Paavo Järvi, chronique d'un départ annoncé

LeFigaro.fr
Christian Merlin
02/09/2014

LA CHRONIQUE DE CHRISTIAN MERLIN - Avec un sens inné du temps juste, le chef a fait savoir qu'il quitterait l'Orchestre de Paris à la fin de son contrat, en 2016.

Il y a quelques jours, Paavo Järvi prenait l'initiative de publier un communiqué annonçant qu'il ne prolongerait pas son contrat de directeur musical de l'Orchestre de Paris au-delà de 2016. Il est rare que l'on apprenne une telle nouvelle de la part de l'intéressé lui-même. Le chef l'a fait en soulignant qu'il «adore l'Orchestre de Paris» et qu'il a pris cette décision «le cœur lourd», mais qu'il aborde un «nouveau chapitre» de sa vie, prenant en 2015 la direction de l'Orchestre symphonique de la NHK de Tokyo tout en poursuivant le lien qui l'unit à la Deutsche Kammerphilharmonie de Brême depuis vingt ans. Il rappelle ce qu'il a déjà accompli avec l'Orchestre de Paris et ce qui leur reste encore à réaliser dans les deux ans à venir, en particulier l'installation dans la nouvelle Philharmonie de Paris, l'inauguration d'une nouvelle salle de concerts à Shanghaï et un enregistrement de l'intégrale des symphonies de Sibelius, qui sera, s
auf erreur, le premier réalisé par un orchestre français.
Premier réflexe: regretter cette décision, tant l'apport de Järvi a été inestimable depuis 2010. Il a redonné confiance et fierté à une formation qu'il avait trouvée déstabilisée. Il a fait preuve d'évidentes qualités d'éducateur d'orchestre en effectuant un travail de fond sur le son et le jeu collectif, afin d'en améliorer l'homogénéité. Il a obtenu des musiciens une régularité qui n'est pas la qualité première à laquelle on associe les orchestres français. Il a créé un lien de complicité avec les instrumentistes, chez qui transparaissent l'énergie et le plaisir de jouer, mais aussi avec le public, ce que l'on n'aurait pas attendu de ce Nordique d'apparence froide. On n'aura pas tardé à s'apercevoir que l'habit ne fait pas le moine et que sa ressemblance avec Vladimir Poutine s'arrête à son crâne chauve, car l'homme est charmant et le chef peu enclin au despotisme. Bref, il va nous manquer.

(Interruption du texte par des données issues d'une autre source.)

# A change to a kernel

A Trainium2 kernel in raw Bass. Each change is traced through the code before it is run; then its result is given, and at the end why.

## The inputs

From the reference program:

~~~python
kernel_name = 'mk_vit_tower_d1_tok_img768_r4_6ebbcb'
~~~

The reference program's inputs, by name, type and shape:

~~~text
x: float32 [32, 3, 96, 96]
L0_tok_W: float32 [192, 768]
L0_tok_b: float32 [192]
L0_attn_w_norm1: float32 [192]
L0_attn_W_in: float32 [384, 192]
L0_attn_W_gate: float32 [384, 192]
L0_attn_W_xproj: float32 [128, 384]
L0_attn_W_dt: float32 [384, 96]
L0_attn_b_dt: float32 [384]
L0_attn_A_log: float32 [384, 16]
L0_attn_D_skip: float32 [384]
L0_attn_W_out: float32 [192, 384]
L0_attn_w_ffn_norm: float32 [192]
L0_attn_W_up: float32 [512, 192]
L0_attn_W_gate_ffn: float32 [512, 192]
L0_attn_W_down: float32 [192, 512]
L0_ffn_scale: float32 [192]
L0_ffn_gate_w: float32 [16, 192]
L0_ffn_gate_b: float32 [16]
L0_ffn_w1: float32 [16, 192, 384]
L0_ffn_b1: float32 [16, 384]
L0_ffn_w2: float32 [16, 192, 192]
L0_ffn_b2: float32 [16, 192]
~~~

Paavo Järvi lors du festival Rheingau Musik à Francfort, en juin dernier.
Paavo Järvi lors du festival Rheingau Musik à Francfort, en juin dernier. Crédits photo : Fredrik von Erichsen/DPA/MAXPPP

Mais à y regarder de plus près, on se dit que cette décision est pleine de bon sens. Ne courant pas les invitations à droite et à gauche, Järvi fait partie de ceux qui préfèrent se consacrer à un ou deux orchestres afin de construire quelque chose. Il en a toujours cumulé au moins deux (Cincinnati et Francfort, Francfort et Paris, etc.). Celui de la NHK, traditionnellement le meilleur de Tokyo, est laissé en friche depuis des années: s'il veut en refaire une phalange internationale, les fuseaux horaires ne permettront pas d'être aussi disponible pour Paris, c'est honnête d'en tenir compte (Charles Dutoit n'eut pas ces scrupules quand il y était en même temps qu'à l'Orchestre national). Et surtout, un directeur musical ne reste plus aujourd'hui aussi longtemps qu'autrefois à la tête du même orchestre. Les cinquante ans de Mravinski à Leningrad, les quarante-quatre ans d'Ormandy à Philadelphie, le contrat de «chef à vie» de Karajan à Berlin, c'est du passé. La vie va plus vite, les chefs voyagent et, comme les couples, on se lasse plus vite et l'on veut du changement.
En quittant son poste en 2016, Paavo Järvi a l'intelligence de partir en plein succès, avant d'avoir laissé s'installer routine et lassitude: il n'a que trop bien vu les dernières années de règne de son prédécesseur Christoph Eschenbach tourner au cauchemar. Déjà, tout «fan de Paavo» que l'on est, on se surprend parfois à ne plus être surpris par sa baguette intense mais pas toujours lyrique, sa sonorité puissante mais pas toujours délicate et à se dire que d'autres pistes peuvent être creusées. En annonçant son retrait à l'avance, il laisse à l'orchestre le temps de se mettre en quête de l'oiseau rare et de s'interroger sur ce que l'on attend d'un directeur musical à l'heure où le paysage musical parisien est en pleine recomposition. Décidément, Paavo Järvi aura eu tout juste.